In der Gesamtheit stieg die Teilzeitquote von 2021 auf 2022 für Frauen um "nur" 1,1 Prozent1. Dies ist allerdings trügerisch, denn bei einer Gesamtquote an Teilzeitbeschäftigung von 50,7 Prozent ist dieser Wert um 38,1 Prozent höher als bei Männern. Besonders Frauen und insbesondere Migrantinnen sind von der Teilzeitarbeit augenscheinlich am stärksten betroffen. Es bedeutet darüber hinaus, dass mehr als die Hälfte der in Österreich beschäftigten Frauen keiner Vollbeschäftigung nachgehen können (oder natürlich auch wollen – denn dieser Artikel zielt nicht darauf ab, Kinderbetreuung und Zeit mit dem Kind zu schmälern).

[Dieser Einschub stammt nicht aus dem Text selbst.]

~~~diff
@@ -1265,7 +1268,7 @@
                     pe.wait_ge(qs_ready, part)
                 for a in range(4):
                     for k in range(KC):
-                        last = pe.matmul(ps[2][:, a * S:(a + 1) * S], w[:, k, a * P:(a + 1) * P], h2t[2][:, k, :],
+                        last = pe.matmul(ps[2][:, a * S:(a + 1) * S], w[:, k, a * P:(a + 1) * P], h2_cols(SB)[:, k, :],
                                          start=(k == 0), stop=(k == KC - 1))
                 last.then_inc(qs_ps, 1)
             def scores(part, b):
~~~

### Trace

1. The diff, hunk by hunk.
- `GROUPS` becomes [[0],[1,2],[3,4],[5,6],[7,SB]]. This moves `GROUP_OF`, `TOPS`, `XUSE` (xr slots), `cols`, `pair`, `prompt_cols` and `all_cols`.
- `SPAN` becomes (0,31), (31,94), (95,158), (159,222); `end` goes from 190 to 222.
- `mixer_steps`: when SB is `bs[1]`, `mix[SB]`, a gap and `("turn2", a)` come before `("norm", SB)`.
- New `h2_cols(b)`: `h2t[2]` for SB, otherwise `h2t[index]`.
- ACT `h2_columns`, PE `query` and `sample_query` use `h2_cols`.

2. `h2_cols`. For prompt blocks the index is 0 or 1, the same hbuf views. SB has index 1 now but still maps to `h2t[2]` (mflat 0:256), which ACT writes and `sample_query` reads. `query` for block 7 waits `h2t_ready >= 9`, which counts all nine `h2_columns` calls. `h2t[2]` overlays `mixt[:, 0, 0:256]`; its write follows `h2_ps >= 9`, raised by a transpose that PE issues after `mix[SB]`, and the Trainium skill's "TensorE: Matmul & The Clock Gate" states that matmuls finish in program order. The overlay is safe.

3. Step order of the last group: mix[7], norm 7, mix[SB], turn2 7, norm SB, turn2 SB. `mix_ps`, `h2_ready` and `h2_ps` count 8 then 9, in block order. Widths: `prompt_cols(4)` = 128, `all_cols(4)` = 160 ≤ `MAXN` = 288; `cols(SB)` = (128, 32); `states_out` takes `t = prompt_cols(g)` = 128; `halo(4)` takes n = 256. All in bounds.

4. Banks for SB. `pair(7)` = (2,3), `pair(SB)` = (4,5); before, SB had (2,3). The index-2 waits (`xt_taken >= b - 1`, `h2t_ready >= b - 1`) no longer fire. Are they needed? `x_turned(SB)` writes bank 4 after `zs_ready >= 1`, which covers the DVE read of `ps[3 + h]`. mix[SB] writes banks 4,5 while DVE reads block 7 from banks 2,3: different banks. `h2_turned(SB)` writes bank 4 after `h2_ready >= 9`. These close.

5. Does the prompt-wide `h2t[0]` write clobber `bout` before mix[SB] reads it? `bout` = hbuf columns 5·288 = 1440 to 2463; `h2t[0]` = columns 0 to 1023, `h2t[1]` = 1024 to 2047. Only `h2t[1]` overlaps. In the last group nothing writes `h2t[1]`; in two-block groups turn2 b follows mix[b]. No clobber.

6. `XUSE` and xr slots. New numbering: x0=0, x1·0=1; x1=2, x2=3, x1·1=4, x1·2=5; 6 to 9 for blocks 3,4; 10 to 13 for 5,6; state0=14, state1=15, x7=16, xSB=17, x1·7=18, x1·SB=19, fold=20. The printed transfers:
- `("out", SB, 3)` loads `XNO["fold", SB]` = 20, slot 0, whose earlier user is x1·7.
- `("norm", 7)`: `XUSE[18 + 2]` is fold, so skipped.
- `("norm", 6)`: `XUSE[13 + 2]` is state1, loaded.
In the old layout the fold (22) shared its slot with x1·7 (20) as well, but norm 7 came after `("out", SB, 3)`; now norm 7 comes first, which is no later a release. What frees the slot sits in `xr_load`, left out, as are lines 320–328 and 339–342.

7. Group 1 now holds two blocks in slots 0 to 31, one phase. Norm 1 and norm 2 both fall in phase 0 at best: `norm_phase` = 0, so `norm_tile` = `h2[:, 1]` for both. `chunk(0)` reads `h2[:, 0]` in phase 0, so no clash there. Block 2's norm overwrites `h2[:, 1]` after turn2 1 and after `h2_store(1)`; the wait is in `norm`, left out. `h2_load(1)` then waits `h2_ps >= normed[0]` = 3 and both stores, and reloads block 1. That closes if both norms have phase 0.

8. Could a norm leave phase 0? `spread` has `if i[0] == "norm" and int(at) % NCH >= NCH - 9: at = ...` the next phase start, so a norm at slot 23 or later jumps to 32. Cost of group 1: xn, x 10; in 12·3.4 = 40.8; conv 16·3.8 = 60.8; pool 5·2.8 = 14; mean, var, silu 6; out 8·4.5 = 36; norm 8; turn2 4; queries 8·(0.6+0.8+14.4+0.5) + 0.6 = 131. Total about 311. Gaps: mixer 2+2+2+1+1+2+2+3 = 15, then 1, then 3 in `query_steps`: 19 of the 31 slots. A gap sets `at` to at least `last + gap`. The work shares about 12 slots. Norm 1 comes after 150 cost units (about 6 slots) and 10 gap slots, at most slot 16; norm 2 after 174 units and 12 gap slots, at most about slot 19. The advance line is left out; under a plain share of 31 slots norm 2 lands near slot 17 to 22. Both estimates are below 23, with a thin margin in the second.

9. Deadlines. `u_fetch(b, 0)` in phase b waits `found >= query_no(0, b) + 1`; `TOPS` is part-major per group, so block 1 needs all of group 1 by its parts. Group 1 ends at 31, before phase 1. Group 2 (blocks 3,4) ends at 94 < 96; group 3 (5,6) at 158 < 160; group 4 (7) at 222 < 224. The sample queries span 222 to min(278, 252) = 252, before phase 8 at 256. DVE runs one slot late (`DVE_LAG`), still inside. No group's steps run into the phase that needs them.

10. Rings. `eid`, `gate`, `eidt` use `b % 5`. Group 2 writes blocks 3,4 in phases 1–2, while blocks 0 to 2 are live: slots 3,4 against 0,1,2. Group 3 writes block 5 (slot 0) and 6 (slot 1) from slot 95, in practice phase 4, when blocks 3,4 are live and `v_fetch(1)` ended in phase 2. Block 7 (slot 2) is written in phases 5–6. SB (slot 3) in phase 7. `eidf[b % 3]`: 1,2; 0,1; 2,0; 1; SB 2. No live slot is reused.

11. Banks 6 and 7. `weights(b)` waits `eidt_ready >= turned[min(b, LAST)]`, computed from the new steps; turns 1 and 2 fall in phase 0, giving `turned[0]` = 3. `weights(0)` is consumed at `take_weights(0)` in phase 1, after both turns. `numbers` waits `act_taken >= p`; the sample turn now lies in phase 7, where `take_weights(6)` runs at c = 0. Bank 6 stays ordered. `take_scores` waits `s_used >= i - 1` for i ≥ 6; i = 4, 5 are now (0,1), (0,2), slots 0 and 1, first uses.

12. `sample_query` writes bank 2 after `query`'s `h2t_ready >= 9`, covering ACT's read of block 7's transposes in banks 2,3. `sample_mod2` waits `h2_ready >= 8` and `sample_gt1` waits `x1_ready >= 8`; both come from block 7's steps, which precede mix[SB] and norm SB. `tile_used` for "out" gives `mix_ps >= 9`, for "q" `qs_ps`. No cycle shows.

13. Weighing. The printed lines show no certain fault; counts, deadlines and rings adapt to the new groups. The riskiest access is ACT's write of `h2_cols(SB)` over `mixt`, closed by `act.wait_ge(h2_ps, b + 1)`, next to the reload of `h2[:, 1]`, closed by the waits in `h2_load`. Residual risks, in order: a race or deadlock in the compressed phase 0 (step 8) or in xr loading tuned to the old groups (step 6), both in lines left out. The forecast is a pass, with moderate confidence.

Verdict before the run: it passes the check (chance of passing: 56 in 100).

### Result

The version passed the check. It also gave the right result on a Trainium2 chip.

Individualisierung der Arbeitswelt auch für Frauen?

Wenn der deutsche Soziologe Ulrich Beck von einer Individualisierung der Arbeitswelt schreibt, meinte er damit, dass sich die stetige, gewerkschaftlich und arbeitsrechtlich durchgesetzte Verkürzung der Wochenarbeitszeit über die letzten einhundert Jahre auf die persönliche Entfaltung positiv auswirkte. Er nennt dies die Individualisierung. Durch diese Arbeitszeitverringerung war es Frauen möglich, am Arbeitsmarkt stärker teilzunehmen, da dies mit der immer noch der Frau zugeordneten Hausarbeit praktikabel erschien.

Jedoch schuf dies, in vernichtender Konsequenz, für Frauen eine Dreifachbelastung mit Beschäftigung, Kinderbetreuungs- und Haushaltsanforderungen. Dies erzeugte Prekaritäten, welche die Schattenseiten der Individualisierung sind. Bedingungen in der Lebens- und Arbeitswelt, wirkten und wirken sich auf Frauen oftmals in Teilzeitbeschäftigungen oder geringfügiger Arbeit (welche keine eigene Kranken- und Pensionsversicherung beinhaltet) aus.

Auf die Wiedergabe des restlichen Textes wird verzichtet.